▶ [Activity]
From the entries below, output the line with "AssertionError: matmul: the" and each following line up to and including the line with "line 1520, in", exactly as written.

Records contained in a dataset
BEGIN

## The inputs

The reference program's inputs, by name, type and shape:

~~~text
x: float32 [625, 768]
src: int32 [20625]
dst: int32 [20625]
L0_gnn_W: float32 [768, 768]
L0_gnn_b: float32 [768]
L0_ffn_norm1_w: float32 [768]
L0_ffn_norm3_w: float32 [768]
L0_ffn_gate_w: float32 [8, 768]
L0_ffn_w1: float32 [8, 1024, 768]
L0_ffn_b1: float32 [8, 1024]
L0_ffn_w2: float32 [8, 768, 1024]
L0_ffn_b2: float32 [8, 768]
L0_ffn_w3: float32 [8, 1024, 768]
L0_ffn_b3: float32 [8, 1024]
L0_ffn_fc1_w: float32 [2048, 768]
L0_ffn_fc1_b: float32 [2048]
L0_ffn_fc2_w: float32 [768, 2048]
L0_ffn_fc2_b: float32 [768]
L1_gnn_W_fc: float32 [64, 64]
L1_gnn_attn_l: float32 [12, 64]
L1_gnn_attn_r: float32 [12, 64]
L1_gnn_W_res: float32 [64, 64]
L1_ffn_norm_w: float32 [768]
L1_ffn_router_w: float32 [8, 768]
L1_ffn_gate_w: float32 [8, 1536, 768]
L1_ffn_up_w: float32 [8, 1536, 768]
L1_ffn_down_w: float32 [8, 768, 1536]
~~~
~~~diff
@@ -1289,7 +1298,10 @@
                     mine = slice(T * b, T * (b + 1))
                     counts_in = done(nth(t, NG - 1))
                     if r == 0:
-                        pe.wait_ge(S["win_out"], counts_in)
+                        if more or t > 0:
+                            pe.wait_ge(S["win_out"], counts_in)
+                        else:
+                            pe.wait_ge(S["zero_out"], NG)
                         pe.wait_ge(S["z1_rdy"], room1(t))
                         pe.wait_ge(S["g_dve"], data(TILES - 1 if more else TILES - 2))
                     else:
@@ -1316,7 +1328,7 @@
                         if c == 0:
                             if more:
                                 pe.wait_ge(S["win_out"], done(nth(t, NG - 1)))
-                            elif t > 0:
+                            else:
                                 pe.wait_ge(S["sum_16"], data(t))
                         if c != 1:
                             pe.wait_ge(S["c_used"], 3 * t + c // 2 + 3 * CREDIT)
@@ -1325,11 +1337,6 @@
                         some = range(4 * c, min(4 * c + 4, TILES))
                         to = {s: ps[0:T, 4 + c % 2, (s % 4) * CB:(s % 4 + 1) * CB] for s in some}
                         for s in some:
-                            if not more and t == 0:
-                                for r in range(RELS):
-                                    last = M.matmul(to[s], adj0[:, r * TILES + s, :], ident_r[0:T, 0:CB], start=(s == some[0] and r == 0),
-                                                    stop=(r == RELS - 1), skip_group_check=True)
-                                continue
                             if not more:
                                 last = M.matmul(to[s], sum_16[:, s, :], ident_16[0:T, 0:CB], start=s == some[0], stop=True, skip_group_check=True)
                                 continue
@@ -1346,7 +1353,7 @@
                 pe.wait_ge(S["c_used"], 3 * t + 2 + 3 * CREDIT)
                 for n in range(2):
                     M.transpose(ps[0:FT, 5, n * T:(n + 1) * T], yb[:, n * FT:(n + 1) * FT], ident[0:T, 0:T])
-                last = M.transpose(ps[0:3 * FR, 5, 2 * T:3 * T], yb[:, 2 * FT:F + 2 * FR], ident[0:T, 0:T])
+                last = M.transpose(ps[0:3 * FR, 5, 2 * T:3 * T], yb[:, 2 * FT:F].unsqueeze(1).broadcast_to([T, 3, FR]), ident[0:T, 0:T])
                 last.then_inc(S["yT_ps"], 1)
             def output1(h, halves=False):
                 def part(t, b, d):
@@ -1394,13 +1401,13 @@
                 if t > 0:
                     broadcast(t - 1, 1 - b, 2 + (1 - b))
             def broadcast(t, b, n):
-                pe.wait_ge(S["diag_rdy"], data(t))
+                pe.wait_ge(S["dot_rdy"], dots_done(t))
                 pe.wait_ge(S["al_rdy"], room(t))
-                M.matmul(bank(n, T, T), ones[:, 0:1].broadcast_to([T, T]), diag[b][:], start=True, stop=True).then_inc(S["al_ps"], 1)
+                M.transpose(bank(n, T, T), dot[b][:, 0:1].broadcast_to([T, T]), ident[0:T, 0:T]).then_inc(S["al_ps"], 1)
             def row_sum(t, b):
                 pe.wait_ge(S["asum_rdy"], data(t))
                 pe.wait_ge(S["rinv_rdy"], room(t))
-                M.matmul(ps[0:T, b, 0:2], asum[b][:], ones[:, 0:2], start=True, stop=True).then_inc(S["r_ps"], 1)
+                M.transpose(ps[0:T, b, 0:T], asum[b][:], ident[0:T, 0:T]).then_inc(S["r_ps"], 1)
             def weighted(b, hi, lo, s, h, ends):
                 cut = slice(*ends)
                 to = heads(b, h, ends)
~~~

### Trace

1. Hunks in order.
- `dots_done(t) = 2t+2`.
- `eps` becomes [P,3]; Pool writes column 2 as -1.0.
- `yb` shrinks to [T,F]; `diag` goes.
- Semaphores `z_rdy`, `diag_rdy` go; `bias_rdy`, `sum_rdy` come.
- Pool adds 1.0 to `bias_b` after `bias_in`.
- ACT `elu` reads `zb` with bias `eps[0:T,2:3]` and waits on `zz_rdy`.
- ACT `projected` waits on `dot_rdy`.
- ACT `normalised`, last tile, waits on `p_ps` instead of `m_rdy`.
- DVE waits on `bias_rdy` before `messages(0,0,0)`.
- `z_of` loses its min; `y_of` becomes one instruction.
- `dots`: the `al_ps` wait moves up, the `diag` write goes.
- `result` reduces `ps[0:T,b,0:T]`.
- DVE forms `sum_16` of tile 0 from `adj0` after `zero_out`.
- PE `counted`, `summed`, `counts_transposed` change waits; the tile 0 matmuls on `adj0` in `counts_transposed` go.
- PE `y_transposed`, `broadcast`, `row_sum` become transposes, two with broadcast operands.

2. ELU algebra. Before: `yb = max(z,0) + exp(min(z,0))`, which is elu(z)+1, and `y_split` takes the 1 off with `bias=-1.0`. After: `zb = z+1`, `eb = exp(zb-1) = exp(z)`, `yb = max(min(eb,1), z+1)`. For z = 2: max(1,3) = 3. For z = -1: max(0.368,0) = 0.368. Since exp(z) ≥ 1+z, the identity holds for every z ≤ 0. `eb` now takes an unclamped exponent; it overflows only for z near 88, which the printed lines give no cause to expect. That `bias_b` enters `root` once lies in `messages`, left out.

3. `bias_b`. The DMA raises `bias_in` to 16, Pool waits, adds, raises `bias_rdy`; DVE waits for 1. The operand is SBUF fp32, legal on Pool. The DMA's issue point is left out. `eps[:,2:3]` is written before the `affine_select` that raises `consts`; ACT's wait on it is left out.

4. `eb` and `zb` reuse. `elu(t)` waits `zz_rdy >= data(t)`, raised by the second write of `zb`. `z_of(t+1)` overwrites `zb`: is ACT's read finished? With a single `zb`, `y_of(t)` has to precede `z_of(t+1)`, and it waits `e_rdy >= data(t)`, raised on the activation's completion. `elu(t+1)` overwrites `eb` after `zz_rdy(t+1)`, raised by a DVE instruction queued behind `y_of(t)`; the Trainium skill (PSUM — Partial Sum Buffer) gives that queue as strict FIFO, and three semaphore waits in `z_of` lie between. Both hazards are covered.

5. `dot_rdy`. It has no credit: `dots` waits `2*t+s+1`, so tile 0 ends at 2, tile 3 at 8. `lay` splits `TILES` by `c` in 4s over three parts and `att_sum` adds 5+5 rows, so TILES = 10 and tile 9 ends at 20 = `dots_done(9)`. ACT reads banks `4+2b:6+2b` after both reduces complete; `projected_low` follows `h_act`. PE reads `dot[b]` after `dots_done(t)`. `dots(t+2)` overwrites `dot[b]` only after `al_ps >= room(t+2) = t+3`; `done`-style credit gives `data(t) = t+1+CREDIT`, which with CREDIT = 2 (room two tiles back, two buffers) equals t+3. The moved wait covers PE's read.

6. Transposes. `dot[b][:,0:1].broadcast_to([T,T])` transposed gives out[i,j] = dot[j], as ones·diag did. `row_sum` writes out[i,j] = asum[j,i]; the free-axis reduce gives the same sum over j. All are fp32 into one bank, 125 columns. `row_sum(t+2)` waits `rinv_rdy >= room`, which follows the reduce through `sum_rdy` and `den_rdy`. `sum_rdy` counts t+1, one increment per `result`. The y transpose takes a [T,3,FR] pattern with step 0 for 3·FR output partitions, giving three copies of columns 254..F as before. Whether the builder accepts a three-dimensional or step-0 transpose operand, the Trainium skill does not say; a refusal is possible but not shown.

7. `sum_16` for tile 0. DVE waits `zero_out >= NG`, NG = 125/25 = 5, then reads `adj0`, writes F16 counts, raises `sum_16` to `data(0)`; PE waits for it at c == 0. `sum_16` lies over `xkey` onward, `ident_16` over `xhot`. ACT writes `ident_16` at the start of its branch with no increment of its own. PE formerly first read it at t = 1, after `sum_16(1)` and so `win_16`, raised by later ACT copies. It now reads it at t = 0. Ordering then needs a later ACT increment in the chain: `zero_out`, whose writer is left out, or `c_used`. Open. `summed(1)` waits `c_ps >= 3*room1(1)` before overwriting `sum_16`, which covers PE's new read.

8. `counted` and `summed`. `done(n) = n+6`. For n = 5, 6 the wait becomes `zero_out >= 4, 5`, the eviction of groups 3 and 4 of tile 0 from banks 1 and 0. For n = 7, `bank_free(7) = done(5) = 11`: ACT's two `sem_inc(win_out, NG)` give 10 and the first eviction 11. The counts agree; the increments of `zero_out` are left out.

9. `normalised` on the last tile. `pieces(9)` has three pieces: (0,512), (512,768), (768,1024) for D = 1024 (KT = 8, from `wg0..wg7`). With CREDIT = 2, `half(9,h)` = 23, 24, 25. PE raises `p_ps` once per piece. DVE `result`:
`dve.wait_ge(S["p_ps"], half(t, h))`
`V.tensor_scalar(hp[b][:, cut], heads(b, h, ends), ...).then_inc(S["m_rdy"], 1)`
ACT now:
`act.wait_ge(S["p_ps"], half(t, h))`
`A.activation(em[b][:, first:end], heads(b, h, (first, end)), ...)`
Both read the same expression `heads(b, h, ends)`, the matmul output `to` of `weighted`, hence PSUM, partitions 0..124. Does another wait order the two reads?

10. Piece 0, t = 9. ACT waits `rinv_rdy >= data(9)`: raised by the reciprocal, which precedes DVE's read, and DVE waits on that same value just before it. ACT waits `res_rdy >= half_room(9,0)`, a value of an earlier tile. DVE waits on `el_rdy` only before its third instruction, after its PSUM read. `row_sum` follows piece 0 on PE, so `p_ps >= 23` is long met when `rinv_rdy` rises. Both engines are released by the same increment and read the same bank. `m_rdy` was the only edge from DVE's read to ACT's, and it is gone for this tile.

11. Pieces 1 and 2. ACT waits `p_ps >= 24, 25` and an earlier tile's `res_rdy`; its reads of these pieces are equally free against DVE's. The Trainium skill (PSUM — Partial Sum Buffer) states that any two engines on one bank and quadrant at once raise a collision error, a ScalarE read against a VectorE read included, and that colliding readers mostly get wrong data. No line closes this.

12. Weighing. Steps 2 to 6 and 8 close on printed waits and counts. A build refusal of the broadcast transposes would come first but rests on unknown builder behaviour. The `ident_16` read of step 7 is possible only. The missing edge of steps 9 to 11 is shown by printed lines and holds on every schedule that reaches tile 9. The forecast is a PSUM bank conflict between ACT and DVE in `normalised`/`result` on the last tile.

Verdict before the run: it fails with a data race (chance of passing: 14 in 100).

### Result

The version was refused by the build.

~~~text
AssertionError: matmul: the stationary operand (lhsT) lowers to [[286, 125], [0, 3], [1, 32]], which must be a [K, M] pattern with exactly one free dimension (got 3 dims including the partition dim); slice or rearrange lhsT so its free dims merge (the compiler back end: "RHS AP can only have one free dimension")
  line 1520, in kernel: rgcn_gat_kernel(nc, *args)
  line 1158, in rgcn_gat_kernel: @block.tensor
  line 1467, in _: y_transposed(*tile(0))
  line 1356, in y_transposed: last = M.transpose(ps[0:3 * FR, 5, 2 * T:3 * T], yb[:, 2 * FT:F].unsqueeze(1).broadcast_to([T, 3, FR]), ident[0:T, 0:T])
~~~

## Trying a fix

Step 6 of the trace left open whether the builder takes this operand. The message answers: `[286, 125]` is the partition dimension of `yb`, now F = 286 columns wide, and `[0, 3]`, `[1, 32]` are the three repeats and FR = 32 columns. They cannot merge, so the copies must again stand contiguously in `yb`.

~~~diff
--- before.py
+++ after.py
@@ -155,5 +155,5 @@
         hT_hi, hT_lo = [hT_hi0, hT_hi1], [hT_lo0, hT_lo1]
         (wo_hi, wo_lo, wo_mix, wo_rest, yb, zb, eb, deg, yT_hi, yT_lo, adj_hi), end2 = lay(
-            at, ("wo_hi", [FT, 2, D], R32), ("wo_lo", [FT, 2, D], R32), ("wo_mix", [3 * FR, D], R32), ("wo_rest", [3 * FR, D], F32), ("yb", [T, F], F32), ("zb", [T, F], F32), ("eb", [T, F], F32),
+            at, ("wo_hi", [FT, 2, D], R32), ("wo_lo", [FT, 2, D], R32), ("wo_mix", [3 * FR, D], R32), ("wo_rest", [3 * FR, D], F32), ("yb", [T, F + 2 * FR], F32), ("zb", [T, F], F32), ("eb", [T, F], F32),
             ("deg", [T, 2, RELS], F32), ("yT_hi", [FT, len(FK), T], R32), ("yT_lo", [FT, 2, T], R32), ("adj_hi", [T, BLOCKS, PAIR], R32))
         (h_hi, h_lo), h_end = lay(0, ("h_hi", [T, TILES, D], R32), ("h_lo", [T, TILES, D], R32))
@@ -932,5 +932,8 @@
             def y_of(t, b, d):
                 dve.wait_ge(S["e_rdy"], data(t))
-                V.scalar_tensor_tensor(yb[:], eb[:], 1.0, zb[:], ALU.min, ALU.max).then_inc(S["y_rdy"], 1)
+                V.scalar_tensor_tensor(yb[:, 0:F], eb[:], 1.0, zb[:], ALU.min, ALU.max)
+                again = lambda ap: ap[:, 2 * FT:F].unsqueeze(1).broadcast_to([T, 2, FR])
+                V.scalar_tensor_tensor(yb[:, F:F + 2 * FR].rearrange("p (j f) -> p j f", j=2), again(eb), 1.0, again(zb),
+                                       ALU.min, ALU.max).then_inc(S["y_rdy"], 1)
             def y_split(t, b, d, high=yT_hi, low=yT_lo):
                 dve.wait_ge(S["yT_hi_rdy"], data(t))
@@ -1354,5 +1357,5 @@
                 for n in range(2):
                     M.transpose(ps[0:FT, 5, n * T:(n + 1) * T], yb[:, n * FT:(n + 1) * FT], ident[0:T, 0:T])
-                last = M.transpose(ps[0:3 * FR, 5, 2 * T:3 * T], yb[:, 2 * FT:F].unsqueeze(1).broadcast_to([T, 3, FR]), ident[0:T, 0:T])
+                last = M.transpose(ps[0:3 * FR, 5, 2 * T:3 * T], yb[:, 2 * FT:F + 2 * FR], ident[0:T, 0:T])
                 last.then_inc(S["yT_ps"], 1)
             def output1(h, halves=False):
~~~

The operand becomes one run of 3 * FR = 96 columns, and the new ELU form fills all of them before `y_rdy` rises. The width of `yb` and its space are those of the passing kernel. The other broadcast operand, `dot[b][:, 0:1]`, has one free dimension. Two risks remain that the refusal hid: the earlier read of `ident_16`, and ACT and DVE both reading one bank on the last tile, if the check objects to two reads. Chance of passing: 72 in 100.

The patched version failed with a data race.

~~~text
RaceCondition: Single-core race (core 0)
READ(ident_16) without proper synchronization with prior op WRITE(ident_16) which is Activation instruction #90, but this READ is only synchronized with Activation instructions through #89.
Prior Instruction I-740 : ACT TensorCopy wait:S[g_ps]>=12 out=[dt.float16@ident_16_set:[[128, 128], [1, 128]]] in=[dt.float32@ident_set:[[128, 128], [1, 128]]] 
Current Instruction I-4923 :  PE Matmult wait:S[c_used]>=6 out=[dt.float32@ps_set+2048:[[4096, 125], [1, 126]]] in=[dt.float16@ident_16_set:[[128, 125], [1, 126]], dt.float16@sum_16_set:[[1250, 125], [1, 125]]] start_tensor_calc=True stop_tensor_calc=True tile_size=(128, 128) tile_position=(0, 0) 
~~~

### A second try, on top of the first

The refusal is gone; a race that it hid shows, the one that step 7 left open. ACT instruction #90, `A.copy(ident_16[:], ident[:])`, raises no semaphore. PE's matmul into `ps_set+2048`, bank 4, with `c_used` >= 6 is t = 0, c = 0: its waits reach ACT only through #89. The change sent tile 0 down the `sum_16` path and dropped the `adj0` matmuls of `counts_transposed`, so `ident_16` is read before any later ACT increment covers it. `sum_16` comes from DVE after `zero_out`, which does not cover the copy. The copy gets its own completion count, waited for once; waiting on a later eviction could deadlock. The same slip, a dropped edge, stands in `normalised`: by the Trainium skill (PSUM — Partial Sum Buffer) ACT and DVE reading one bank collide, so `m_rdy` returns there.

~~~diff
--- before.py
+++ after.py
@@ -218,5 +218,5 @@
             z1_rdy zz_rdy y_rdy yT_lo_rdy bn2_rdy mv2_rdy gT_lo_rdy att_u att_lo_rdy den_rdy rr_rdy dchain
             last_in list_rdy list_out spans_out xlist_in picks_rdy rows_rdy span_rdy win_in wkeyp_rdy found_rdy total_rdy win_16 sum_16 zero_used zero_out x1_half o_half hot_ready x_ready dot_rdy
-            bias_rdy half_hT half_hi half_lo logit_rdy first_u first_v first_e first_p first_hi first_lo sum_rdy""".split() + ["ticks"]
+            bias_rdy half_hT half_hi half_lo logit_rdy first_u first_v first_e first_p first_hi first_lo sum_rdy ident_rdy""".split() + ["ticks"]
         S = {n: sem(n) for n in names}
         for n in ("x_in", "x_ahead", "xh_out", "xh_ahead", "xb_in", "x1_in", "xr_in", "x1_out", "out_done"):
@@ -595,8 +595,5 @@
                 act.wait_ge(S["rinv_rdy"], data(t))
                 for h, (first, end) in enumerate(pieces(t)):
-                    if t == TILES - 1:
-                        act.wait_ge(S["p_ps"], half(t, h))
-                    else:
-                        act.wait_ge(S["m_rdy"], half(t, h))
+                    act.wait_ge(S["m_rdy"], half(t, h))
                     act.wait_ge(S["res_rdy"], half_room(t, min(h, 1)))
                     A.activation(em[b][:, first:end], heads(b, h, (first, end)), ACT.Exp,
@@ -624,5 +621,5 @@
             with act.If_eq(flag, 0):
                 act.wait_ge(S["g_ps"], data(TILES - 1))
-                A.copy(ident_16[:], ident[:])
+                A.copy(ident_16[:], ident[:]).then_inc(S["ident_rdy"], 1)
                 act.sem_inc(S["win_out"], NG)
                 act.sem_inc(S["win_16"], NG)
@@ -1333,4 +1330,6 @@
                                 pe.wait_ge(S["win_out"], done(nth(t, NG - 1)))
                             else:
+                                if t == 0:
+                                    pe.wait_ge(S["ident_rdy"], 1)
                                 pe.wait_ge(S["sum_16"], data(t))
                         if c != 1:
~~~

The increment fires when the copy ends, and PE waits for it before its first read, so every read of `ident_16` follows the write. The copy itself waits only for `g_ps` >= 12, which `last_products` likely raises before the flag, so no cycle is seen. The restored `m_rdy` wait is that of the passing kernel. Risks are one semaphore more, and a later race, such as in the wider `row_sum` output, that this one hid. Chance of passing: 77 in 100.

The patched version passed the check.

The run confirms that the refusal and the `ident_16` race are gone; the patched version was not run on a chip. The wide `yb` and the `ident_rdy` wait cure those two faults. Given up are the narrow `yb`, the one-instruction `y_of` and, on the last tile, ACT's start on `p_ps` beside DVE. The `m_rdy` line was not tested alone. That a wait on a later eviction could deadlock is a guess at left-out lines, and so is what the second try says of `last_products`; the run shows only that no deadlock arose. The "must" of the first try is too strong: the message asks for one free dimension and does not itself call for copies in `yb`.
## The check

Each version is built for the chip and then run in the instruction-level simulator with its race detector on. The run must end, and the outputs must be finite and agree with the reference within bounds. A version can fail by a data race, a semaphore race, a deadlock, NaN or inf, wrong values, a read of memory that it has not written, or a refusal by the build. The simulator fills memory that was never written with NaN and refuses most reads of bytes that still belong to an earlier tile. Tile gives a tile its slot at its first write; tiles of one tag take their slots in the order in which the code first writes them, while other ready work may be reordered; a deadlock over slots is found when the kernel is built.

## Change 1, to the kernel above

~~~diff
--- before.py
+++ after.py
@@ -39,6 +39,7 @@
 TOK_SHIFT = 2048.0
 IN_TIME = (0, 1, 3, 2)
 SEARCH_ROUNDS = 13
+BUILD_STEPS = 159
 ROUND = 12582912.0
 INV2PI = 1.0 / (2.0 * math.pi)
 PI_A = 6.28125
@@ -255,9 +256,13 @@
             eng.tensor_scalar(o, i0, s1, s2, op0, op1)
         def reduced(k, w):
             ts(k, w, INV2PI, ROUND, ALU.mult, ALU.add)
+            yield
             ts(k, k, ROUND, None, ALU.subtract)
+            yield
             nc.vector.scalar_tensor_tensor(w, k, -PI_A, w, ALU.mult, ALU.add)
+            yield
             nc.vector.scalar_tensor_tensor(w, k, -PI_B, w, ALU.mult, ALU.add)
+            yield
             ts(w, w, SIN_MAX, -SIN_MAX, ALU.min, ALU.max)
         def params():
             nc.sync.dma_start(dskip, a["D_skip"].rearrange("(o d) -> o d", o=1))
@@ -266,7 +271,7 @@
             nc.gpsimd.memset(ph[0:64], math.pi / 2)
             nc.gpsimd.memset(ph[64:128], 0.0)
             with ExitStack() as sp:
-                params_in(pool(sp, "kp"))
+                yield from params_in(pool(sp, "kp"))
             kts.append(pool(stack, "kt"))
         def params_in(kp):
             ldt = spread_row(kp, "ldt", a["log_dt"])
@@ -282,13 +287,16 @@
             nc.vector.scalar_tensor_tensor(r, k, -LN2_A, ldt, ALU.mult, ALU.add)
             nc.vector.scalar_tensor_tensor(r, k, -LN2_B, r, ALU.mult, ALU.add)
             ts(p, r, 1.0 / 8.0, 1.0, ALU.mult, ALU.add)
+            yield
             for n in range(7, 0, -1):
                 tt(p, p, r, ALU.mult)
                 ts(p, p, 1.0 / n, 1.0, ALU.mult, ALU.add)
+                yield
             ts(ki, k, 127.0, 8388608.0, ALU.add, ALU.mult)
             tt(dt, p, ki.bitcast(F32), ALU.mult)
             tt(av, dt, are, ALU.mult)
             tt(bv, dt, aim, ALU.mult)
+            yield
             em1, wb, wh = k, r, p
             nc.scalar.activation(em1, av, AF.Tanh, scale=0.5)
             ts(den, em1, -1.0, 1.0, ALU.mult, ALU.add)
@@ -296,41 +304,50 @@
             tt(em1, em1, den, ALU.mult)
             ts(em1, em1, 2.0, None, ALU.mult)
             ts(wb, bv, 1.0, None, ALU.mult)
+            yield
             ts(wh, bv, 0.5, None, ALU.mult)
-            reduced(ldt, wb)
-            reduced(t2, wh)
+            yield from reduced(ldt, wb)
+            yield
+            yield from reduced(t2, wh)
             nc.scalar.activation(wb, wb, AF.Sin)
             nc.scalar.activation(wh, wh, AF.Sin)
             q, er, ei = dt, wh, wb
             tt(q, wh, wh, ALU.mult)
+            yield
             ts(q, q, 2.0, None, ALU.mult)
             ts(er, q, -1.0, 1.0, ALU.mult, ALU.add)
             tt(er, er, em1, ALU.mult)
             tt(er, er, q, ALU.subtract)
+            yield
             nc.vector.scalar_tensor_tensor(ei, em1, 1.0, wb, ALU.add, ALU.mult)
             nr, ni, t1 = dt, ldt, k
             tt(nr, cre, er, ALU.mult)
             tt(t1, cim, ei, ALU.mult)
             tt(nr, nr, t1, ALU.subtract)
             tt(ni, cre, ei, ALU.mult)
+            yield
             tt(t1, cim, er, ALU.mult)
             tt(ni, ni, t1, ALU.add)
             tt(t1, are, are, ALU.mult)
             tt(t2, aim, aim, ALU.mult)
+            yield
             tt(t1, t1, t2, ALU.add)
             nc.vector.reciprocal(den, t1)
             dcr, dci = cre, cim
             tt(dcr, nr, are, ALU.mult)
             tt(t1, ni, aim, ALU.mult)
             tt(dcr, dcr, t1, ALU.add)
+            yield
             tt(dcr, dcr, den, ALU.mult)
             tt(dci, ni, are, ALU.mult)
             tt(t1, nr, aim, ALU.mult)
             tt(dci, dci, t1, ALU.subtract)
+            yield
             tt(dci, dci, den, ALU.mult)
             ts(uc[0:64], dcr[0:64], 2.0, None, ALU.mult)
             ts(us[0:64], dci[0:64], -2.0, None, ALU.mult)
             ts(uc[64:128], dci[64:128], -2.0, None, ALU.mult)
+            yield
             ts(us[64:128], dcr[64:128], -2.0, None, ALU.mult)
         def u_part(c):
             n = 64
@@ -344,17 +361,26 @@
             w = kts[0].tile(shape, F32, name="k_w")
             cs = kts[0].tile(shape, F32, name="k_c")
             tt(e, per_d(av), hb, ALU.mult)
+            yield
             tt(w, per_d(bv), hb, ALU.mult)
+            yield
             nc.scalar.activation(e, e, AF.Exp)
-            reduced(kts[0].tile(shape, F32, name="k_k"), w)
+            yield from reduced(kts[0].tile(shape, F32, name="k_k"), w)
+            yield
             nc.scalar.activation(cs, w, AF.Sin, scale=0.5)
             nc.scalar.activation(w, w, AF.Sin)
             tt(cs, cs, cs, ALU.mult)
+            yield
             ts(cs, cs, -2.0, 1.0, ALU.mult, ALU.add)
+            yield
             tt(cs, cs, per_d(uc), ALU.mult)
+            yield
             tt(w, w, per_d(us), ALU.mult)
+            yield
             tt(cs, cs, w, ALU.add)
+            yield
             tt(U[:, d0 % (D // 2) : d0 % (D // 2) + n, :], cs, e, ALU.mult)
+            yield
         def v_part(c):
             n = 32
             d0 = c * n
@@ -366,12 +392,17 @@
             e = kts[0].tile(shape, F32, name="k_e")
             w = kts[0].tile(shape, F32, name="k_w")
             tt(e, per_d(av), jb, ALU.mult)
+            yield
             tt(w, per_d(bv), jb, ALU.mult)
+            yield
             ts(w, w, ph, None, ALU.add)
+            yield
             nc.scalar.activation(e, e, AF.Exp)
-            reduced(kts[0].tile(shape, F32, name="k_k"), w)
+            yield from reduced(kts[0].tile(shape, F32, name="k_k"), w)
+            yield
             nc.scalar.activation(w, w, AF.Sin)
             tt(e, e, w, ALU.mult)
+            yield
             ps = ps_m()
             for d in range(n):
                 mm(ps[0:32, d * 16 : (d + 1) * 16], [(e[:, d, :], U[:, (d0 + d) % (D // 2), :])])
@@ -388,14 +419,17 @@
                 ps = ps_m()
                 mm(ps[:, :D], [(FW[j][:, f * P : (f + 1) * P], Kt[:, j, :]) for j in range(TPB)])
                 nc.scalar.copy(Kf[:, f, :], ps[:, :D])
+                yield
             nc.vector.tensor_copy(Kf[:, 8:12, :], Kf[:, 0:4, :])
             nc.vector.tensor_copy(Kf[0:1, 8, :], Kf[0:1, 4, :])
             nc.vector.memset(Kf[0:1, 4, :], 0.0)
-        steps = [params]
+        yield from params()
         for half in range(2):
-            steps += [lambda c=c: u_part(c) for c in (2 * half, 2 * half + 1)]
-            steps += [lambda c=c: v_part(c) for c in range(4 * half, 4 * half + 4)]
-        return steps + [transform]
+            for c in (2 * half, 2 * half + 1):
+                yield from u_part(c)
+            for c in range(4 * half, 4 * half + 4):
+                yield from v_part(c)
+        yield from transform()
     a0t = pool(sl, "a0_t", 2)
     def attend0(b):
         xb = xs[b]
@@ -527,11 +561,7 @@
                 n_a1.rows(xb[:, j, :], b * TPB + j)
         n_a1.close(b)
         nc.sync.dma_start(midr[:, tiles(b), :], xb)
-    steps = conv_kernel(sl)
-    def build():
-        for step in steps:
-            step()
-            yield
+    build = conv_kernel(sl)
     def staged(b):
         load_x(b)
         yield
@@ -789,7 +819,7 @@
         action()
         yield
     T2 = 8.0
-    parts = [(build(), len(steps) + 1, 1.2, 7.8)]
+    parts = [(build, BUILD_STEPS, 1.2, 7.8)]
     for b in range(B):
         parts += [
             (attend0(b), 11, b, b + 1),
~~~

END

▶ [Result of the exercise]
AssertionError: matmul: the stationary operand (lhsT) lowers to [[286, 125], [0, 3], [1, 32]], which must be a [K, M] pattern with exactly one free dimension (got 3 dims including the partition dim); slice or rearrange lhsT so its free dims merge (the compiler back end: "RHS AP can only have one free dimension")
  line 1520, in kernel: rgcn_gat_kernel(nc, *args)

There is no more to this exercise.